The telecom operator has formed a partnership with the French company Illuin Technology to gradually deploy its conversational assistants. Now, AI agents answer questions subscribers ask about their invoices.
After generative AI, agentic AI is the new buzzword of the moment. Although many companies talk about it, few go beyond the POC stage. Bouygues Telecom is one of the rare French groups that can boast of having deployed AI agents on a scale. After giving its employees the opportunity to create their own AI agents by providing them with the Self AI platform from the French startup Prisme.ai, the telecom operator is this time tackling the improvement of its customer experience. To do this, it has formed a partnership with Illuin Technology, another French nugget in agentic AI.
Bouygues Telecom will gradually deploy agentic conversational assistants from Illuin’s Dialogue platform. These multimodal AI agents (text & voice) are capable of responding simultaneously to several types of customer requests and processing them autonomously. The objective for the subsidiary of the Bouygues group is, according to Alain Angerame, its customer relations & employee experience director, to “streamline the conversation with the customer, to open up the field of possibilities and no longer limit yourself to single answers.”
To automate the processing of the flow of incoming calls from its customer relations centers, the operator has a voice assistant which qualifies the request, responds to simple requests or, failing that, directs the customer to the right advisor. “This system has until now been based on key words and parameterized decision trees,” continues Alain Angerame. “This approach required a lot of work since you have to imagine all possible scenarios.”
Answer open questions
The move to agentic AI must free the chakras. “Unlike a rigid architecture, difficult to maintain and offering a fairly poor user experience, our approach is based on different specialized agents who make the conversation richer and more fluid,” explains Robert Vesoul, CEO & co-founder of Illuin Technology. For example, an agent can explain an invoice and hand over to another agent if the customer mentions a change of plan or a problem with their box.”

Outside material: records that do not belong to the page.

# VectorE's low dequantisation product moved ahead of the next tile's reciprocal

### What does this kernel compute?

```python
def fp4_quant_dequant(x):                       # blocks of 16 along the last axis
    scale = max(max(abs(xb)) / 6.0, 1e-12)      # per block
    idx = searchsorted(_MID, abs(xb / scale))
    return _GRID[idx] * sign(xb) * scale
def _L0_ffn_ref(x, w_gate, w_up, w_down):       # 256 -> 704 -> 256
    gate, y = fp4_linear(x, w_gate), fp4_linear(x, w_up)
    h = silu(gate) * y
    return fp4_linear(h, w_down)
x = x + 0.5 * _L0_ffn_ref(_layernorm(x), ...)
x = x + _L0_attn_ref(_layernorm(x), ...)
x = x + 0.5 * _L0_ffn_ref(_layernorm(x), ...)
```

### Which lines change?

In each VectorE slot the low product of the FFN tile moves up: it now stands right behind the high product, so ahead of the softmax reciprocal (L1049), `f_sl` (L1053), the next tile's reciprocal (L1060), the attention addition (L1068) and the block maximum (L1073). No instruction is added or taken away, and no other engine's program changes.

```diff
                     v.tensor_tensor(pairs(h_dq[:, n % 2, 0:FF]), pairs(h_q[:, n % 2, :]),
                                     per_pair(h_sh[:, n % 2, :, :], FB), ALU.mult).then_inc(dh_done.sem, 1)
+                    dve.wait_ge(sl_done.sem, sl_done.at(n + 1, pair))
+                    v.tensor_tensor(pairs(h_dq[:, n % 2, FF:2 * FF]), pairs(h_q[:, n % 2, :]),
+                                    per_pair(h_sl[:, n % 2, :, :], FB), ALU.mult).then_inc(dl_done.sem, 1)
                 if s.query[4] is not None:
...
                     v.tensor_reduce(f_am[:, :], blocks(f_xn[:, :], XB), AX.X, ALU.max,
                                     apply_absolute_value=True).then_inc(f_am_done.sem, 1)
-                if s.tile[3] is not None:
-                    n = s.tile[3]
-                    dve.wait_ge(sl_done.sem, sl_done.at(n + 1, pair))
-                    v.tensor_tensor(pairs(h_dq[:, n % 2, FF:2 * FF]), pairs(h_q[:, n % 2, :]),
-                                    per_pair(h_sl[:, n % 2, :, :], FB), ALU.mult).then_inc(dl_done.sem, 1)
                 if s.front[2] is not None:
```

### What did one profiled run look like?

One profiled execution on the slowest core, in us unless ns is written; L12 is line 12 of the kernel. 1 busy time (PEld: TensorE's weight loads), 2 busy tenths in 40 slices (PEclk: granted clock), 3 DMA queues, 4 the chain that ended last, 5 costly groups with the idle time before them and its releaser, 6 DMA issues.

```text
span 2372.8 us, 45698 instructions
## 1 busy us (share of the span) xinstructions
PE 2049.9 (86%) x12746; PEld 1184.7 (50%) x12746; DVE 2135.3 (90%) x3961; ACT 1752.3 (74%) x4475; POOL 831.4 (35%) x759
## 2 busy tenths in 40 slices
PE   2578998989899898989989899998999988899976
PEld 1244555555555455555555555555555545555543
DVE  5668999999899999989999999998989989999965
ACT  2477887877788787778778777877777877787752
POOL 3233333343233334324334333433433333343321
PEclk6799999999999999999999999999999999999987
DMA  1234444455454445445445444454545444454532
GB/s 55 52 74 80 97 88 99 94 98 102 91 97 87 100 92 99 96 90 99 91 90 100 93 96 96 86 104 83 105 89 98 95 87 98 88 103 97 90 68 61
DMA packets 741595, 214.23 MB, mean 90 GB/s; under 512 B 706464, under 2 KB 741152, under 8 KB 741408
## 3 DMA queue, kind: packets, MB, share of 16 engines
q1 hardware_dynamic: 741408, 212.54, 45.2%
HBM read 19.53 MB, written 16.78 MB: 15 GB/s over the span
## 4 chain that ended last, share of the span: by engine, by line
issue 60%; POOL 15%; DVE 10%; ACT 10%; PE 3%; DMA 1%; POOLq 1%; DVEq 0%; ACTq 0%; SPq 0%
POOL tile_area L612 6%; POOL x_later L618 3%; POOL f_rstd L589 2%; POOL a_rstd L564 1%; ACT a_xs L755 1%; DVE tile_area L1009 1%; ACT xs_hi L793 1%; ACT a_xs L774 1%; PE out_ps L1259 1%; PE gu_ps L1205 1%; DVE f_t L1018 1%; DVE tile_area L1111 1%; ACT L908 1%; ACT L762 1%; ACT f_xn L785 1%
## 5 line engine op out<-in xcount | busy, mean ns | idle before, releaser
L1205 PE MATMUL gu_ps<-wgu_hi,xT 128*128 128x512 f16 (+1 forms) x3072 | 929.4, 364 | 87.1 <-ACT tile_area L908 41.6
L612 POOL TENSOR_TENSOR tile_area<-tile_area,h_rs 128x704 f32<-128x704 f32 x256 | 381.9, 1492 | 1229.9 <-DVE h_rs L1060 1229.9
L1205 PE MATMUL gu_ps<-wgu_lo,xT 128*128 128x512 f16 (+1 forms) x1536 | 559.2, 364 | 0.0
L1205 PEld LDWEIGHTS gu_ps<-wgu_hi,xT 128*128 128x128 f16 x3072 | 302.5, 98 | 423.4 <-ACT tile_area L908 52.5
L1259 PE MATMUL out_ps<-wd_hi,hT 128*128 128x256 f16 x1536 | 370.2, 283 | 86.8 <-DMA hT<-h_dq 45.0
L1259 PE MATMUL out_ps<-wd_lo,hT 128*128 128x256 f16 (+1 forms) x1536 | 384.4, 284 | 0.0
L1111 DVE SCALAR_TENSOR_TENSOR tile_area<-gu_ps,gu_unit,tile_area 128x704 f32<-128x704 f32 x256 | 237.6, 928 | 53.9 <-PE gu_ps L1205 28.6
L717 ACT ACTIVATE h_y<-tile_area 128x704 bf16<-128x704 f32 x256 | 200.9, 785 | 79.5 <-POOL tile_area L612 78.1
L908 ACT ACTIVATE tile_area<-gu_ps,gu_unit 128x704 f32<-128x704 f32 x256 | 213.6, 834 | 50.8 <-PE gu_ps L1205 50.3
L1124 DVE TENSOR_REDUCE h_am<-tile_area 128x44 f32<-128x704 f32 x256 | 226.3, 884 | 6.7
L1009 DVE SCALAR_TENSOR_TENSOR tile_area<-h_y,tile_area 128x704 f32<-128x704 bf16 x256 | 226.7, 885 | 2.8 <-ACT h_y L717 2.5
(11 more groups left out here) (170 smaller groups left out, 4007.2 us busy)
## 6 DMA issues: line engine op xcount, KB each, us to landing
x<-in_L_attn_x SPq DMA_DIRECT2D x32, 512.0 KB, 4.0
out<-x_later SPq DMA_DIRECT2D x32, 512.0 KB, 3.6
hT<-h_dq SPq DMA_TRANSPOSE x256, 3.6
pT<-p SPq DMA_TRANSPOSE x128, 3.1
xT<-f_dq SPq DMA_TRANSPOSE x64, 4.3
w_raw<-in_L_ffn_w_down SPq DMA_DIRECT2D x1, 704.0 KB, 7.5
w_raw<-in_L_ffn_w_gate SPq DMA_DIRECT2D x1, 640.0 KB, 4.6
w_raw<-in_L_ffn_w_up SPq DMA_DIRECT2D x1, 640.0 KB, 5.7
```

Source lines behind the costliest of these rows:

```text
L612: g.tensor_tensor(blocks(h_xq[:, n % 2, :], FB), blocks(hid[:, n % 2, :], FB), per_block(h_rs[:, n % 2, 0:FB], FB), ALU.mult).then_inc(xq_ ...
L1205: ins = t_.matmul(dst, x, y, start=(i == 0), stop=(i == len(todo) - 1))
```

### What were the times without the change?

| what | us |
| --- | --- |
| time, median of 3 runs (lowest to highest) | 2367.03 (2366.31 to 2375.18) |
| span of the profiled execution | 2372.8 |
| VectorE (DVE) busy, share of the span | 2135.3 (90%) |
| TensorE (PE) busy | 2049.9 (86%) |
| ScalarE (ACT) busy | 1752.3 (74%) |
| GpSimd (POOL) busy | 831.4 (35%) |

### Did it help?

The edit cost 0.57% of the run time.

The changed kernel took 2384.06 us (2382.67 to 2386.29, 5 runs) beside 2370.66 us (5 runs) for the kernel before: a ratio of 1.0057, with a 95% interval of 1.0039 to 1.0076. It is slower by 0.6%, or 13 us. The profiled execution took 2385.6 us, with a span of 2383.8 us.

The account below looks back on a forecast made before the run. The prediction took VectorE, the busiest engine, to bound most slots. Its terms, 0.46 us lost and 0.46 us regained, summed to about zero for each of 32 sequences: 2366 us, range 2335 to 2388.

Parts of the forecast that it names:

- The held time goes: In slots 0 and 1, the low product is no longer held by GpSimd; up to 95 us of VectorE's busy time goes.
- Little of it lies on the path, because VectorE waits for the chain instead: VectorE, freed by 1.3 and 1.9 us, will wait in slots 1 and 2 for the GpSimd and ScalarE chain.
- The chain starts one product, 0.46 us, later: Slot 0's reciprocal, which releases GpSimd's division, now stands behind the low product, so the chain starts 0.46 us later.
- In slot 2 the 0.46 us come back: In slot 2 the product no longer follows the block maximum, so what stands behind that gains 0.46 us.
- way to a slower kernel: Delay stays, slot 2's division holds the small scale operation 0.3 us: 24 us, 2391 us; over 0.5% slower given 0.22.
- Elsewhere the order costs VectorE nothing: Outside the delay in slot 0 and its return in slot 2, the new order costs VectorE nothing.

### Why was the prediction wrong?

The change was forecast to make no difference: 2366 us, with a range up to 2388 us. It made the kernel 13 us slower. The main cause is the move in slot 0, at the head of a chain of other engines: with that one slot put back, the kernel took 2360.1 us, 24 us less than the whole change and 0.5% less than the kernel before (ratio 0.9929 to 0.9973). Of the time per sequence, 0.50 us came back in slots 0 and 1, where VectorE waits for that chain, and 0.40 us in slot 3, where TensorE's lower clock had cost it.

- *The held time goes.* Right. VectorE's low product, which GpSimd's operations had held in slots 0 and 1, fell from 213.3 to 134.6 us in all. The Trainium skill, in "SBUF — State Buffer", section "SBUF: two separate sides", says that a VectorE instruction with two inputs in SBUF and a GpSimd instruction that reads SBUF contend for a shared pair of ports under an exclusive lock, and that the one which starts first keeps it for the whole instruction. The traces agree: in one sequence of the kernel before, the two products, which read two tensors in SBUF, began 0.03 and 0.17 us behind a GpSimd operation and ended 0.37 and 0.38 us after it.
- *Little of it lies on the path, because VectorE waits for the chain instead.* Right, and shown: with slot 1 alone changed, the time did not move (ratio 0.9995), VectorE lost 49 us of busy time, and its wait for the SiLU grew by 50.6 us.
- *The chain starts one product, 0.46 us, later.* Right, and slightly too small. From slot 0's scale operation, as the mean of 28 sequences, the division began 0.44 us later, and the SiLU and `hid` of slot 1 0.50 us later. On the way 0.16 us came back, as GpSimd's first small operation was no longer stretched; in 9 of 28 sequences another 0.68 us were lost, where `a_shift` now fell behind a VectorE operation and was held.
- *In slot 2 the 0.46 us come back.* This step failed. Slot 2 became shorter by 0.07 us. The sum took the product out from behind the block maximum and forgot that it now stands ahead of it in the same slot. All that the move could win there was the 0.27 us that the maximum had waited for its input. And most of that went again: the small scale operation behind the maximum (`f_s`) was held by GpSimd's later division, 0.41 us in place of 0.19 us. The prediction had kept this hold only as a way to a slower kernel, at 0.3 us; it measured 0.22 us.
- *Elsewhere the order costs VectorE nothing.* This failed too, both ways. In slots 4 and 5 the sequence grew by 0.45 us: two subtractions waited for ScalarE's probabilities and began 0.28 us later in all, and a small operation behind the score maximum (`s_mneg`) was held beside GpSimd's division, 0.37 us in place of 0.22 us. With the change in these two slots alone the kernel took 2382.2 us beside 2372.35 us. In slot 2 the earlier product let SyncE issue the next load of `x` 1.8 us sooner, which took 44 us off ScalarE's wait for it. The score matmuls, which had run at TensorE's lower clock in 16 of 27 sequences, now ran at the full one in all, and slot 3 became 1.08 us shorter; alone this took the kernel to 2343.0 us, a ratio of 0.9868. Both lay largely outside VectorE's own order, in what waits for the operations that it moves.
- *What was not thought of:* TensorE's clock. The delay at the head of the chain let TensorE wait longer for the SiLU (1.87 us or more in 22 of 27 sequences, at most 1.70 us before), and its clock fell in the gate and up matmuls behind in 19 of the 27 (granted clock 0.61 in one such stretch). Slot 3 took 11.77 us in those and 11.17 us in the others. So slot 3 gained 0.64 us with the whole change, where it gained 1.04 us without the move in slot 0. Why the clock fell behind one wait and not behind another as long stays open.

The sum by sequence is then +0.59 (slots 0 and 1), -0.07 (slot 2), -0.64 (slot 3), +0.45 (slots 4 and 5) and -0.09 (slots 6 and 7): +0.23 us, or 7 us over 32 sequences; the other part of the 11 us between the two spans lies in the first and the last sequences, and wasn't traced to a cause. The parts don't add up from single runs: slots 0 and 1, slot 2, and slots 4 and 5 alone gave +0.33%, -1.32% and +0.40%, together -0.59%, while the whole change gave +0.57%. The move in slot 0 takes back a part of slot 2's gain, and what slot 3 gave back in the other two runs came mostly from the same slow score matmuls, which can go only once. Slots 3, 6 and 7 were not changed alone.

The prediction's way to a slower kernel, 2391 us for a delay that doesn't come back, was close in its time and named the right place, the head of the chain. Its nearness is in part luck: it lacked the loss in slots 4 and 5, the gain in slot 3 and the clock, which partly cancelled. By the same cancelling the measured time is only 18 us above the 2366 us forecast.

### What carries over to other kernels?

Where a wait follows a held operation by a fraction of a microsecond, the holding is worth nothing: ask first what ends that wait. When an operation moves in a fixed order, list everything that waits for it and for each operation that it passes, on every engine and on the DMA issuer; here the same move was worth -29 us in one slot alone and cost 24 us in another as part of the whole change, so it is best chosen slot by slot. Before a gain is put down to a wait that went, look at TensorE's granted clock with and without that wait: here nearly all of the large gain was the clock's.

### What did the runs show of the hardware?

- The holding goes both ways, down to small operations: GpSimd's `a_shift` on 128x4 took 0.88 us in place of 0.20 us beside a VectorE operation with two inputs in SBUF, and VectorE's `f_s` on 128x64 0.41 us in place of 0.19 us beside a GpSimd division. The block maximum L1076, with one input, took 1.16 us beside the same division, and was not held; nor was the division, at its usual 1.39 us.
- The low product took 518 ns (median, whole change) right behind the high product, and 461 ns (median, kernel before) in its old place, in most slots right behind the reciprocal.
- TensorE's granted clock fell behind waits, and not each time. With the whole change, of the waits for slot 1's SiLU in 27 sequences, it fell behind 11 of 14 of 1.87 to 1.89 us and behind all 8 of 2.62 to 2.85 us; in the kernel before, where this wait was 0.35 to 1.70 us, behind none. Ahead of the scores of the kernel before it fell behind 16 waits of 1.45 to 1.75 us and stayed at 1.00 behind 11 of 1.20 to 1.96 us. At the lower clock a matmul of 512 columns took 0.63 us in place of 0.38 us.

For the moment, Bouygues Telecom has started with bill management, an appropriate use case because it is based on an infinite number of scenarios. A subscriber can call for an excess of the package or for communications made abroad. “It’s a complex area because the combinatorics are enormous and impossible to script entirely,” judges Alain Angerame.
Like an advisor, the voicebot, called “Beety”, ends the exchange with open questions. “Did I answer your question correctly?” “Do you have anything else to discuss?” “If a customer wants, for example, to equip themselves with the new Wifi 7 box, another agent takes over and the transaction can go as far as sending the box,” illustrates the customer relations & employee experience director.
An automation gain of 50%
The issue is not neutral since questions related to billing represent approximately 20 to 25% of calls to 1064, or a volume of 50,000 calls per month. The rise in power was gradual. Today, 95% of calls on this billing topic are handled by the Illuin solution compared to 5% in June. “We have improved the automation rate on this subject by 50%,” rejoices Alain Angerame. The customer satisfaction rating has also increased by 15% in just one month.” At the end of the exchange, the bots are, in fact, directly evaluated by the subscriber as well as the customer advisors.

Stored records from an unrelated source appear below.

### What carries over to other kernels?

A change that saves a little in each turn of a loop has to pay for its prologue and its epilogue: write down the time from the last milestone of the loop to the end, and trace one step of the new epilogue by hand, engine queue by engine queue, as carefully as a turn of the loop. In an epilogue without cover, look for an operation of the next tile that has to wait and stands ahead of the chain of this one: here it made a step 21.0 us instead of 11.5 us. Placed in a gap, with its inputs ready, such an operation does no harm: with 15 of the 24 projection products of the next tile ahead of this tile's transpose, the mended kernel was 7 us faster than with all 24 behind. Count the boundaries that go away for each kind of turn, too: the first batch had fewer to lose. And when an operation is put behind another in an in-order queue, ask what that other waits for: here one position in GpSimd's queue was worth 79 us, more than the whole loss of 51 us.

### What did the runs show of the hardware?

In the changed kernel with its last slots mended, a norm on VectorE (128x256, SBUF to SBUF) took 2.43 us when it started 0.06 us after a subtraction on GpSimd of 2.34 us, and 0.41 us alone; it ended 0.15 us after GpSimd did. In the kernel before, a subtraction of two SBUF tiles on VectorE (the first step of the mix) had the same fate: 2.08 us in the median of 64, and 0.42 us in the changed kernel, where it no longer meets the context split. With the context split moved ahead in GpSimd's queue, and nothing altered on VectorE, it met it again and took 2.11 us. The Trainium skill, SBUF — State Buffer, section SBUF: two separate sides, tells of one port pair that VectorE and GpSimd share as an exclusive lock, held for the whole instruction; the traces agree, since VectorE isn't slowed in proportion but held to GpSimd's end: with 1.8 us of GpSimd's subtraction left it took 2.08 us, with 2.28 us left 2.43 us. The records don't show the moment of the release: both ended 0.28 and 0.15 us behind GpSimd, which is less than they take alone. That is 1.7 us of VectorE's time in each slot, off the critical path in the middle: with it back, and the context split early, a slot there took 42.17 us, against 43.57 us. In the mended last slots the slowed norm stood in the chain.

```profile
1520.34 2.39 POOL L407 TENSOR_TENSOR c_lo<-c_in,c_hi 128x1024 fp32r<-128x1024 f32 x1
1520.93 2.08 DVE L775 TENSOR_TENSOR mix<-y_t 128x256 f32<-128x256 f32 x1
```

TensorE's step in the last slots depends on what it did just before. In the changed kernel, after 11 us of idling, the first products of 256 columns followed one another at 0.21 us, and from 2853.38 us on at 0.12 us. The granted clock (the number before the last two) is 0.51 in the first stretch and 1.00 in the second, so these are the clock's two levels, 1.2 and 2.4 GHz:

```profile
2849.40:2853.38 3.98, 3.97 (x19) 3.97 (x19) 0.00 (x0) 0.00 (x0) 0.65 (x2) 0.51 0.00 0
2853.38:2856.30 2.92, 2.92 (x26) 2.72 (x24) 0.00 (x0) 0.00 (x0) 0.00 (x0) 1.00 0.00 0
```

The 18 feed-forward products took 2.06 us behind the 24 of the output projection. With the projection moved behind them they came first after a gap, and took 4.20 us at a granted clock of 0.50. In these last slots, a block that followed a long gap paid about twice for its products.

To provide relevant answers to subscribers, Illuin’s “squad” of AI agents queries Salesforce CRM or Bouygues Telecom’s documentary databases via APIs. Hosted on AWS, its agnostic platform can accommodate any LLM. In this case, Bouygues Telecom chose Gemini from Google. In terms of supervision, a module, called “Agent Analyzer”, analyzes customer interactions and ensures that agents behave as expected, a bit like Quality Monitoring for human advisors. “We also use safeguards to avoid undesirable behavior, such as denigrating the brand or mentioning competitors,” adds Robert Vesoul.

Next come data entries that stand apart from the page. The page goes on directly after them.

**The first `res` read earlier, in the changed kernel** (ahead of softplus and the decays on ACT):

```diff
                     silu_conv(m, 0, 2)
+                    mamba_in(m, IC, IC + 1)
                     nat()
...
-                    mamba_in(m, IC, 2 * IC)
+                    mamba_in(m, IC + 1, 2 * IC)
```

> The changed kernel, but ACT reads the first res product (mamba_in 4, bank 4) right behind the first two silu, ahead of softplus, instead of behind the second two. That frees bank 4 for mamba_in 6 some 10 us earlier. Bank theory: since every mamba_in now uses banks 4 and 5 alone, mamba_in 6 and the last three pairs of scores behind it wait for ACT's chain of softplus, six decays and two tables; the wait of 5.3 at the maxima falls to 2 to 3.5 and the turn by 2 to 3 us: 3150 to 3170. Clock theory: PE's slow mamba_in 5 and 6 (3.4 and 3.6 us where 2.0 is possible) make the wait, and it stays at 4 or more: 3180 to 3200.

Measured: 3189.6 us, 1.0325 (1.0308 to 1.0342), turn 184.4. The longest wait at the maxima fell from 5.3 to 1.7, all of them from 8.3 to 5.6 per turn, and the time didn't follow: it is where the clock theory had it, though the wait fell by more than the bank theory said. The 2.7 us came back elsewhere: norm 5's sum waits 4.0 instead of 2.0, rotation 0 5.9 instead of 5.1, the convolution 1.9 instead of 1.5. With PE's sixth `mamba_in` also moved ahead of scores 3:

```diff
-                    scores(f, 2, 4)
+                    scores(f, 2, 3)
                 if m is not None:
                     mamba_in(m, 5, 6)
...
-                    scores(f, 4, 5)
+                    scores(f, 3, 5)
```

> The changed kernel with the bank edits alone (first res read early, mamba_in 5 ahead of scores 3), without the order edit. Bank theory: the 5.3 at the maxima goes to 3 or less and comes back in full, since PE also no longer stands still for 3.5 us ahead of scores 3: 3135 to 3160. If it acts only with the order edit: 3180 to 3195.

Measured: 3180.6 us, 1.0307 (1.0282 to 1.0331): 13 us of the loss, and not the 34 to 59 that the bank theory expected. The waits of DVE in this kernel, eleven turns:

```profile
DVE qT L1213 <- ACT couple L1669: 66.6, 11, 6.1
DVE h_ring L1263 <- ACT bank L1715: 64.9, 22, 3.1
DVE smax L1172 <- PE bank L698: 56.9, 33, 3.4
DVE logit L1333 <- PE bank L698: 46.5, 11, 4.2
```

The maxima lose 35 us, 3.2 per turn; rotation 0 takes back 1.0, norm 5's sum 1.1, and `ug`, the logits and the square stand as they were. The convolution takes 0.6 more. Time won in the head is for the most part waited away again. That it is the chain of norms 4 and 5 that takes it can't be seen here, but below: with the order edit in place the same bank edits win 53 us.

At Bouygues Telecom, an AI checks different scenarios every day while customer advisors test the voice server or customer verbatims a posteriori to get a human feeling. At the same time, the telecom operator uses process mining on its call flows to detect possible micro-leaks or malfunctions. In order to adopt the tone of the brand, the voicebot feeds on its “customer code”. Published three and a half years ago, it lists the postures and terminology that customer advisors must use.
Building on its initial successes, Bouygues Telecom plans to switch all of its voice interactions to the Illuin platform by the end of 2026. That’s 20 million contacts per year. “If we automate customer relations in a 24/7 approach, we invest in parallel in customer relations,” concludes Alain Angerame. “There is no opposition between the two worlds, human and digital. Our customer advisors are available for complex cases and to assist our customers.”